(Records excerpted from a collection)

━━━━━━━━━━━━━━━━━━━━

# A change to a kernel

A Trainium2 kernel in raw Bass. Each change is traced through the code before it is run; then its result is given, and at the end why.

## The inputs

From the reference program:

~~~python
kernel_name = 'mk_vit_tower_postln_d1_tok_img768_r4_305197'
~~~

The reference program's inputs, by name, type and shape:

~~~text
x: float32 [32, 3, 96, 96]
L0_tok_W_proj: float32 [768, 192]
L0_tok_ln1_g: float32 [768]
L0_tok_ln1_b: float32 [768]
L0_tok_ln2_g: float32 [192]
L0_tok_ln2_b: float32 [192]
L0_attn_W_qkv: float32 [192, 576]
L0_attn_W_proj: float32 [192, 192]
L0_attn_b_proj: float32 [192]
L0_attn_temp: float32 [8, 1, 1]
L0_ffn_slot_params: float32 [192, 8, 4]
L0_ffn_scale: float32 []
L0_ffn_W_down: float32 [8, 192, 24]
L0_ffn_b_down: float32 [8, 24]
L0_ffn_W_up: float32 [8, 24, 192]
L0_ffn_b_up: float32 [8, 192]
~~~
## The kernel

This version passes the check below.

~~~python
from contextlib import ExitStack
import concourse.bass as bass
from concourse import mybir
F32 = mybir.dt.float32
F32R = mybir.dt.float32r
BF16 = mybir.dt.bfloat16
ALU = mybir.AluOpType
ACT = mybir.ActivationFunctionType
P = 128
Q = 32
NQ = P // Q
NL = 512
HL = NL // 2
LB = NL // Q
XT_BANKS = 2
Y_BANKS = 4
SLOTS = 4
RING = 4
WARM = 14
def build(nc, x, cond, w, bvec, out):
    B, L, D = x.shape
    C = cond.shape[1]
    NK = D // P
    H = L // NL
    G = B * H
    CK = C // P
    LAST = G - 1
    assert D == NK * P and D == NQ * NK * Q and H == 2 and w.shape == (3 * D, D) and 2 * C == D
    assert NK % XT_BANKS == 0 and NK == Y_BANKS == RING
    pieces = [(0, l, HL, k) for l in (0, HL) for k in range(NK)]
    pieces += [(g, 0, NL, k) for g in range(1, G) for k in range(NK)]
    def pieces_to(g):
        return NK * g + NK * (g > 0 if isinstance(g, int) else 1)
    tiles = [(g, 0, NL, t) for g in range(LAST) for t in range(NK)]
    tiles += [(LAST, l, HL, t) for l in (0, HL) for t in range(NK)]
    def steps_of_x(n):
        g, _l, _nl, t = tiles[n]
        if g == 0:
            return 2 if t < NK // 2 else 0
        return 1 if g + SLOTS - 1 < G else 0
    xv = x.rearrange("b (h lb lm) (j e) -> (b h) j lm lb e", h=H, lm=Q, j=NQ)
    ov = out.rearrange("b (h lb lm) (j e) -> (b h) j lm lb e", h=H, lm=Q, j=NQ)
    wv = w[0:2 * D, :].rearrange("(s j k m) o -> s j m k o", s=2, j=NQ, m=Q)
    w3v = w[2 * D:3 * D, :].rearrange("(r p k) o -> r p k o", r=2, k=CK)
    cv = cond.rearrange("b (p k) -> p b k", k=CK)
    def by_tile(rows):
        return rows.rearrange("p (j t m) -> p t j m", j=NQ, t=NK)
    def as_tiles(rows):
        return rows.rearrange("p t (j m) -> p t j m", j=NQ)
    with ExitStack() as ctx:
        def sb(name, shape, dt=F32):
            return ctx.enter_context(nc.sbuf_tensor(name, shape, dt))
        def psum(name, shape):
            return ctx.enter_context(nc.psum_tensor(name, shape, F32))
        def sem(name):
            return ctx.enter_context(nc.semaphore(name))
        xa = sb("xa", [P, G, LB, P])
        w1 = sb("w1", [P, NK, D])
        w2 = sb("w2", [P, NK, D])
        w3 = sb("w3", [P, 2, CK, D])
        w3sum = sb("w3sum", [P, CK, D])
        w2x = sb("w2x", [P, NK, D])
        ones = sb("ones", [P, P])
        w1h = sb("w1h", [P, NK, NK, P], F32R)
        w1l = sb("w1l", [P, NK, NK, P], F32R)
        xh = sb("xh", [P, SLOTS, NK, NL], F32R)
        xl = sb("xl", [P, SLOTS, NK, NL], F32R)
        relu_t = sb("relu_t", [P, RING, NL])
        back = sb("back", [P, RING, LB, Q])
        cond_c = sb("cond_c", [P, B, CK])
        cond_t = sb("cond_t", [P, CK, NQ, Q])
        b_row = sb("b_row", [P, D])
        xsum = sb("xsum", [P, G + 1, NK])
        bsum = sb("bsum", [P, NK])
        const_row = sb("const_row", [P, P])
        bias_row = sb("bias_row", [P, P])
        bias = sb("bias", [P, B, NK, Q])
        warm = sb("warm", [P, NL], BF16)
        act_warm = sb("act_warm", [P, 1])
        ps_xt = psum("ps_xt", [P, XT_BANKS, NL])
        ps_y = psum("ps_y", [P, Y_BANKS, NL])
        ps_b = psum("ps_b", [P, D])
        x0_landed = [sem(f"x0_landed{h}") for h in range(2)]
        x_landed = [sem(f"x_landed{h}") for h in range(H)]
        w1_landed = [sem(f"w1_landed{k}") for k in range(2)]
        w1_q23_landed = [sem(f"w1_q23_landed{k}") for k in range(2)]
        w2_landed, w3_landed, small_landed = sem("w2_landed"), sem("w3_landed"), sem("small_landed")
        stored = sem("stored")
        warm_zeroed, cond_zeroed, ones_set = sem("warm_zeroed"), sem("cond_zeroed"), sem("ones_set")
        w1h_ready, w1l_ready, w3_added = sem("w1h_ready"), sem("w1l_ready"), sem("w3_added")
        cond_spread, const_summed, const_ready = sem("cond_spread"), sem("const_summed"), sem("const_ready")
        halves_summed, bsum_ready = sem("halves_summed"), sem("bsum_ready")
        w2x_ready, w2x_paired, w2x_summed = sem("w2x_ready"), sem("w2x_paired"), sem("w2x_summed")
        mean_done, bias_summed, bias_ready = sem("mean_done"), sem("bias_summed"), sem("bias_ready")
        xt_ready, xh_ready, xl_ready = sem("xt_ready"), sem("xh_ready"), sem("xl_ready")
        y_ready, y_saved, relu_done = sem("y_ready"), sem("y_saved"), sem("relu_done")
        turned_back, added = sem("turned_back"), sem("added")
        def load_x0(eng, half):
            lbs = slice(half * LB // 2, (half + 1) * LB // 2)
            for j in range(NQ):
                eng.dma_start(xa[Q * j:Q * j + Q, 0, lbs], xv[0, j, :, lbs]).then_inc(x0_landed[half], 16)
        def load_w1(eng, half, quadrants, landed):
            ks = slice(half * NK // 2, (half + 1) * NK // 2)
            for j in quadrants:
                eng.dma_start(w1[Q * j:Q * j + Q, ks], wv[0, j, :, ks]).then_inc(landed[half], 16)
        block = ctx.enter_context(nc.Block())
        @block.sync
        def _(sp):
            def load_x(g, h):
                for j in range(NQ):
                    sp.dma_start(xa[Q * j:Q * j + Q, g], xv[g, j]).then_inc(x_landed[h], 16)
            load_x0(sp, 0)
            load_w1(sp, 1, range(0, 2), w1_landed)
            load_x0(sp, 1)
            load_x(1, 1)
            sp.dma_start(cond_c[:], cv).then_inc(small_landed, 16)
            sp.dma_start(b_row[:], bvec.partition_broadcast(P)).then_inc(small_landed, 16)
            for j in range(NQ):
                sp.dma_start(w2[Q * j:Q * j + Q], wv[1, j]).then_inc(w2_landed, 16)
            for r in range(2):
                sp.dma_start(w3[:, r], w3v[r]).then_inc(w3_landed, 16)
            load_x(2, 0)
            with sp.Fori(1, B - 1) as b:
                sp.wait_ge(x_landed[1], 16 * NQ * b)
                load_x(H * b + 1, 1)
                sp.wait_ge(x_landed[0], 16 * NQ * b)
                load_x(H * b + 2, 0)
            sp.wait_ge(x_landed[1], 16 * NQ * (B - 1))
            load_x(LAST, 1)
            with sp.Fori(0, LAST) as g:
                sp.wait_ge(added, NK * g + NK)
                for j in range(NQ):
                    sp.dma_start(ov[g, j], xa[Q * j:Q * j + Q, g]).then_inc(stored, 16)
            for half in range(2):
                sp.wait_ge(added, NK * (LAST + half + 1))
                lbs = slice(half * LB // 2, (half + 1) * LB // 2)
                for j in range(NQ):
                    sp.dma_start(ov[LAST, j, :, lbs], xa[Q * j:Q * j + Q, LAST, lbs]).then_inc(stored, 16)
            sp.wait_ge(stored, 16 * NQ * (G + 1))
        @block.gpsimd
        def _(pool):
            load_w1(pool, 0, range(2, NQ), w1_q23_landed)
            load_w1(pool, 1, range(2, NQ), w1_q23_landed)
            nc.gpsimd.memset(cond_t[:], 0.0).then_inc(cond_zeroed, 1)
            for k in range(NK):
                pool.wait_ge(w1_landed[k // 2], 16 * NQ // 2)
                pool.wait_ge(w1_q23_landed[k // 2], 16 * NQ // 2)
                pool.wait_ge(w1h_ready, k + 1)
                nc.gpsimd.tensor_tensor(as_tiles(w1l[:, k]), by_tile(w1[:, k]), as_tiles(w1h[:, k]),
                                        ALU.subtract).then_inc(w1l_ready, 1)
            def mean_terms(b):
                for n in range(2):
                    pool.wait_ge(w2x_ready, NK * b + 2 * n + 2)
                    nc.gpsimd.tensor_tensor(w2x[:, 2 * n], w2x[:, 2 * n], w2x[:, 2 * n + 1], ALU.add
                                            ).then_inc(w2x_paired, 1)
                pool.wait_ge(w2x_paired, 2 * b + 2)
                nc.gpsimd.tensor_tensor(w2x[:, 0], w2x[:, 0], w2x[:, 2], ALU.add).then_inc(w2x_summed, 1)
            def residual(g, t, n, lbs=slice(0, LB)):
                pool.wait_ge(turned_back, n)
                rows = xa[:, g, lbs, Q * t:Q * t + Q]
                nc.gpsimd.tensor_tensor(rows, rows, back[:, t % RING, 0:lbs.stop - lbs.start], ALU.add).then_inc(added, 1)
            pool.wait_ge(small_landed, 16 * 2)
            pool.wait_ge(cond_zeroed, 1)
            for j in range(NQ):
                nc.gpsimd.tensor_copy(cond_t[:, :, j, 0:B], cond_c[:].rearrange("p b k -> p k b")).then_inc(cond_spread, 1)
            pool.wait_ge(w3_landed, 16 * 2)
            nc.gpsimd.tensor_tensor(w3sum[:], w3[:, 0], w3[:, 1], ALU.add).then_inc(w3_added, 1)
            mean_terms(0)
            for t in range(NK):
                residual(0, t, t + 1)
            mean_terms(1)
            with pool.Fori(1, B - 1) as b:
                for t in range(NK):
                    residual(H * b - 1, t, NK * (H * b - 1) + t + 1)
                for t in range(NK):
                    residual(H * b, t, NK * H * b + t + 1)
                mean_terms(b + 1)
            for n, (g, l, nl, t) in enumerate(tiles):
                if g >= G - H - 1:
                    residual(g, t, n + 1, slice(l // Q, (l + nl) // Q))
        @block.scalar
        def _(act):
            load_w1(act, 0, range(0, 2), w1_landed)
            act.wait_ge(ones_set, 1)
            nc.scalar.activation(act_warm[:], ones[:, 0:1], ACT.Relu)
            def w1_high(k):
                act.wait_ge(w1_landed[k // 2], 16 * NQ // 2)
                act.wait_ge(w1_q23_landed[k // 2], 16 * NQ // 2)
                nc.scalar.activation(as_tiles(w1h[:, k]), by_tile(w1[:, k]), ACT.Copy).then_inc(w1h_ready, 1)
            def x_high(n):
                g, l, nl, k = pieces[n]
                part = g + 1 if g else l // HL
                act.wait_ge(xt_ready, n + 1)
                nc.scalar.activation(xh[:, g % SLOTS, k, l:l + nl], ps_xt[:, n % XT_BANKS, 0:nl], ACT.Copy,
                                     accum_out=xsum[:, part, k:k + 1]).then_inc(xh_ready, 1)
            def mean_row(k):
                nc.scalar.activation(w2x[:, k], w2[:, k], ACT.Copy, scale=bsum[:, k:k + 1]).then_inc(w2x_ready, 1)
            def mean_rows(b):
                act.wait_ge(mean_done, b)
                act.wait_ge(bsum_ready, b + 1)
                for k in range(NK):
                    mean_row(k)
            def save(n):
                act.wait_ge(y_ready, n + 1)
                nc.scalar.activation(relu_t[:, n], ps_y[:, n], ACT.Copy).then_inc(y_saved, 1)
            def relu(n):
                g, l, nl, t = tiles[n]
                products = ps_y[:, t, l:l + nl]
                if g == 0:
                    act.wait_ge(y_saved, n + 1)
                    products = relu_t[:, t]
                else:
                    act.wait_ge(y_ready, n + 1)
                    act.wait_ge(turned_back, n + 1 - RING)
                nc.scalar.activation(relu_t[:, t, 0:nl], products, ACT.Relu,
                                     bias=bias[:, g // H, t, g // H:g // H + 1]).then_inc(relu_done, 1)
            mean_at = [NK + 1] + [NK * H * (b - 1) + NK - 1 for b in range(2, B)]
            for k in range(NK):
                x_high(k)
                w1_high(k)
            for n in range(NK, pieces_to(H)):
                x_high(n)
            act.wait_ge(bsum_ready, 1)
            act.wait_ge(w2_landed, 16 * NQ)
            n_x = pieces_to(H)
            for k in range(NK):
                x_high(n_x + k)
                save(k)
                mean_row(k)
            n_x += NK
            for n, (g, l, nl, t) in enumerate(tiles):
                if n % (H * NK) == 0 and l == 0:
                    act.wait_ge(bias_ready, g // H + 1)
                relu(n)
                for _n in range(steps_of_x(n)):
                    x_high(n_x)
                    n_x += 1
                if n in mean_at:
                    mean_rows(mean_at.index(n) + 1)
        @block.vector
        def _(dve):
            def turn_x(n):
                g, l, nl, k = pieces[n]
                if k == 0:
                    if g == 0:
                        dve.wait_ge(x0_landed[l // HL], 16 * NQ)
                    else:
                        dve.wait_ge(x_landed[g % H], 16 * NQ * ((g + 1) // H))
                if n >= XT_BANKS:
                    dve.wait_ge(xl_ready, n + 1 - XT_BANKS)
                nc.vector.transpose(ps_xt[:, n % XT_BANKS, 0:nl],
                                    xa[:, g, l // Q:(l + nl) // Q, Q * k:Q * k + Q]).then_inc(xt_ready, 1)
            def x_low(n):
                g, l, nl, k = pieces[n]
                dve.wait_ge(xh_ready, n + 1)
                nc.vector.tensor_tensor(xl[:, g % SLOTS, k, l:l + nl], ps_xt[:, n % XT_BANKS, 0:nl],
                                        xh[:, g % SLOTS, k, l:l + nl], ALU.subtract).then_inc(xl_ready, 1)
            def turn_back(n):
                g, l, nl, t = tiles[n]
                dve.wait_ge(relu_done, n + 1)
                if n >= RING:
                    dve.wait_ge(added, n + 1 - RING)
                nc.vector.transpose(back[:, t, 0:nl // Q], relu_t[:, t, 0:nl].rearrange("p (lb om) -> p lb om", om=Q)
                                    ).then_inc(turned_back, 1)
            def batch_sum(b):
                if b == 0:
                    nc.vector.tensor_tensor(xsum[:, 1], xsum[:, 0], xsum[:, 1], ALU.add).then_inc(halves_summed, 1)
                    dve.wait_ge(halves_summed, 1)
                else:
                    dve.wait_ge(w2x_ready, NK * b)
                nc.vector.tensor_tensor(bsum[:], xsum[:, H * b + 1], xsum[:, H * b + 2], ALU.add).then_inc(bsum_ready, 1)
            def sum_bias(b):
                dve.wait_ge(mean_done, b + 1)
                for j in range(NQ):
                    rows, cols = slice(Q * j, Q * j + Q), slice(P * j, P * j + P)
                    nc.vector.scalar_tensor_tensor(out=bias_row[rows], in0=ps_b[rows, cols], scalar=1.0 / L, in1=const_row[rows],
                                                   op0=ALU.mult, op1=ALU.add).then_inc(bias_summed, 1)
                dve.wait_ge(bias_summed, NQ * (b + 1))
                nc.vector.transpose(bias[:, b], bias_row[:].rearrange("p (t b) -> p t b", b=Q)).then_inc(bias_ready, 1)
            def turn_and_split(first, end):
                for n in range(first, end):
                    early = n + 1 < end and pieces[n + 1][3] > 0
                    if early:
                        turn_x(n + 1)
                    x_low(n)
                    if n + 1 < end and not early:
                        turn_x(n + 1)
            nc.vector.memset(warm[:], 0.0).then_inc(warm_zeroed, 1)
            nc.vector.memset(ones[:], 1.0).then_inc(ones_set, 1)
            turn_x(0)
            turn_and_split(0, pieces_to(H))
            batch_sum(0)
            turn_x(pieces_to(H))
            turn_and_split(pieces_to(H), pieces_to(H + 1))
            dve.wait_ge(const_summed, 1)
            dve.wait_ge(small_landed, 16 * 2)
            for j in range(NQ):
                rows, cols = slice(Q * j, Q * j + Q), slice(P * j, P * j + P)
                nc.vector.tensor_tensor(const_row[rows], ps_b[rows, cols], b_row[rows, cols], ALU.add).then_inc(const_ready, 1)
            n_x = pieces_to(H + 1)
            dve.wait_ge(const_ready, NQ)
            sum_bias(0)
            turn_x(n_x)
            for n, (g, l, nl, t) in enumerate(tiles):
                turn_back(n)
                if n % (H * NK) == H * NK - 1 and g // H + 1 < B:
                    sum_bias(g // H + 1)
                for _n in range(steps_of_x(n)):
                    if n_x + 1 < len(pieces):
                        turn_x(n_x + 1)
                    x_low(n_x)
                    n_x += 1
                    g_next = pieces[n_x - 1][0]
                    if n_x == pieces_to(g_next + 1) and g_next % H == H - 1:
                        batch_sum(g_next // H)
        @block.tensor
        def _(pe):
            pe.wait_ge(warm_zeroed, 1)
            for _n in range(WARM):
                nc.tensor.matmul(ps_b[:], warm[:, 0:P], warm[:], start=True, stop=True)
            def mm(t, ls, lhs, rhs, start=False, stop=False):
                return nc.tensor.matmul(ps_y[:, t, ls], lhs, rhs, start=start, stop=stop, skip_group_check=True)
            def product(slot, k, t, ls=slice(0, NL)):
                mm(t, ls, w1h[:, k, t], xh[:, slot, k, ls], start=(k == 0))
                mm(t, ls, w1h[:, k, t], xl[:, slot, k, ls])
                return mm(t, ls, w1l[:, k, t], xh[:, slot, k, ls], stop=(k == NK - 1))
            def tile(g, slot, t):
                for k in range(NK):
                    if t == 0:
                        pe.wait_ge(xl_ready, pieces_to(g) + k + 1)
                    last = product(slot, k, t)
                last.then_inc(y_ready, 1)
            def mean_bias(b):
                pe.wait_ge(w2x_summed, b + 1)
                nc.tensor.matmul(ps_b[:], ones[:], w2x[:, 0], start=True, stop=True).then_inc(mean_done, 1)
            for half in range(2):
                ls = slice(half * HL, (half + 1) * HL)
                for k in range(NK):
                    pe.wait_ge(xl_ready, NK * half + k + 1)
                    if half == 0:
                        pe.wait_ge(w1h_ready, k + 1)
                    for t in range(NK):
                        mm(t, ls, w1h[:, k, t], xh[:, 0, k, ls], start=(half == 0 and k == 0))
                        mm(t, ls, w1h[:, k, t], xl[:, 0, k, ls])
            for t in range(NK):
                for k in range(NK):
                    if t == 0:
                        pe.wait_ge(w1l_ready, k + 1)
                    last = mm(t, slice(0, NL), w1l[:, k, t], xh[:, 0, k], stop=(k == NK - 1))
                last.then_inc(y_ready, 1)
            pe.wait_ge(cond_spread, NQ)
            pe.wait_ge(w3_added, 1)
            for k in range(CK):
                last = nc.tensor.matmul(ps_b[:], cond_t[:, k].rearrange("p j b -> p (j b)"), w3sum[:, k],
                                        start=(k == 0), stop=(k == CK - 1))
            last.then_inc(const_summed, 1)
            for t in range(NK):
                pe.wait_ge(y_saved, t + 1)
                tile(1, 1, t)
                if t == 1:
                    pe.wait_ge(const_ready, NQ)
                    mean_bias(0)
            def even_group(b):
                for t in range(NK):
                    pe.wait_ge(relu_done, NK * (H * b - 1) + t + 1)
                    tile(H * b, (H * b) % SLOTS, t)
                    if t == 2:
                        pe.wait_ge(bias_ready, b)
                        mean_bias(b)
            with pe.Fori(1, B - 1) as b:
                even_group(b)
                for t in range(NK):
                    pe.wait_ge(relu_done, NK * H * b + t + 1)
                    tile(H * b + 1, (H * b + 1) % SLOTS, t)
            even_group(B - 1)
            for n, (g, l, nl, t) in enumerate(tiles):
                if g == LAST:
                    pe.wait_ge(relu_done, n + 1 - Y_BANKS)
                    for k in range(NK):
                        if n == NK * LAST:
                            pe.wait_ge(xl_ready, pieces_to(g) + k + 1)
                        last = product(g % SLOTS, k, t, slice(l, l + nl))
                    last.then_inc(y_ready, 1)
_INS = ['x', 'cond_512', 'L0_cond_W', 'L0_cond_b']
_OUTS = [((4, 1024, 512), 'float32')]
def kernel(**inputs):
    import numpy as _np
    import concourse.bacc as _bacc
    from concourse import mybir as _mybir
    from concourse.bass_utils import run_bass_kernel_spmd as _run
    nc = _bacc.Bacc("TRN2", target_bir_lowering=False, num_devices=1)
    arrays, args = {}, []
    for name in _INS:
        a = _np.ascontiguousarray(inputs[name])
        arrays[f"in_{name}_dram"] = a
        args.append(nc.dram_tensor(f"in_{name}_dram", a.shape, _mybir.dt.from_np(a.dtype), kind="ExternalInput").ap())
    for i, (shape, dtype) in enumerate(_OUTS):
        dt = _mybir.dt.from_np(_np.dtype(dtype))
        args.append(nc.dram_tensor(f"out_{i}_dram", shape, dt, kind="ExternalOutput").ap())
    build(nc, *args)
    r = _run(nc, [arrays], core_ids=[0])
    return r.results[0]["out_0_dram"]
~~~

━━━━━━━━━━━━━━━━━━━━

TASK BRIEF:
Looking at the records above, please work out how many lines contain "Fori" and state only that number.

WRITTEN REPLY:
4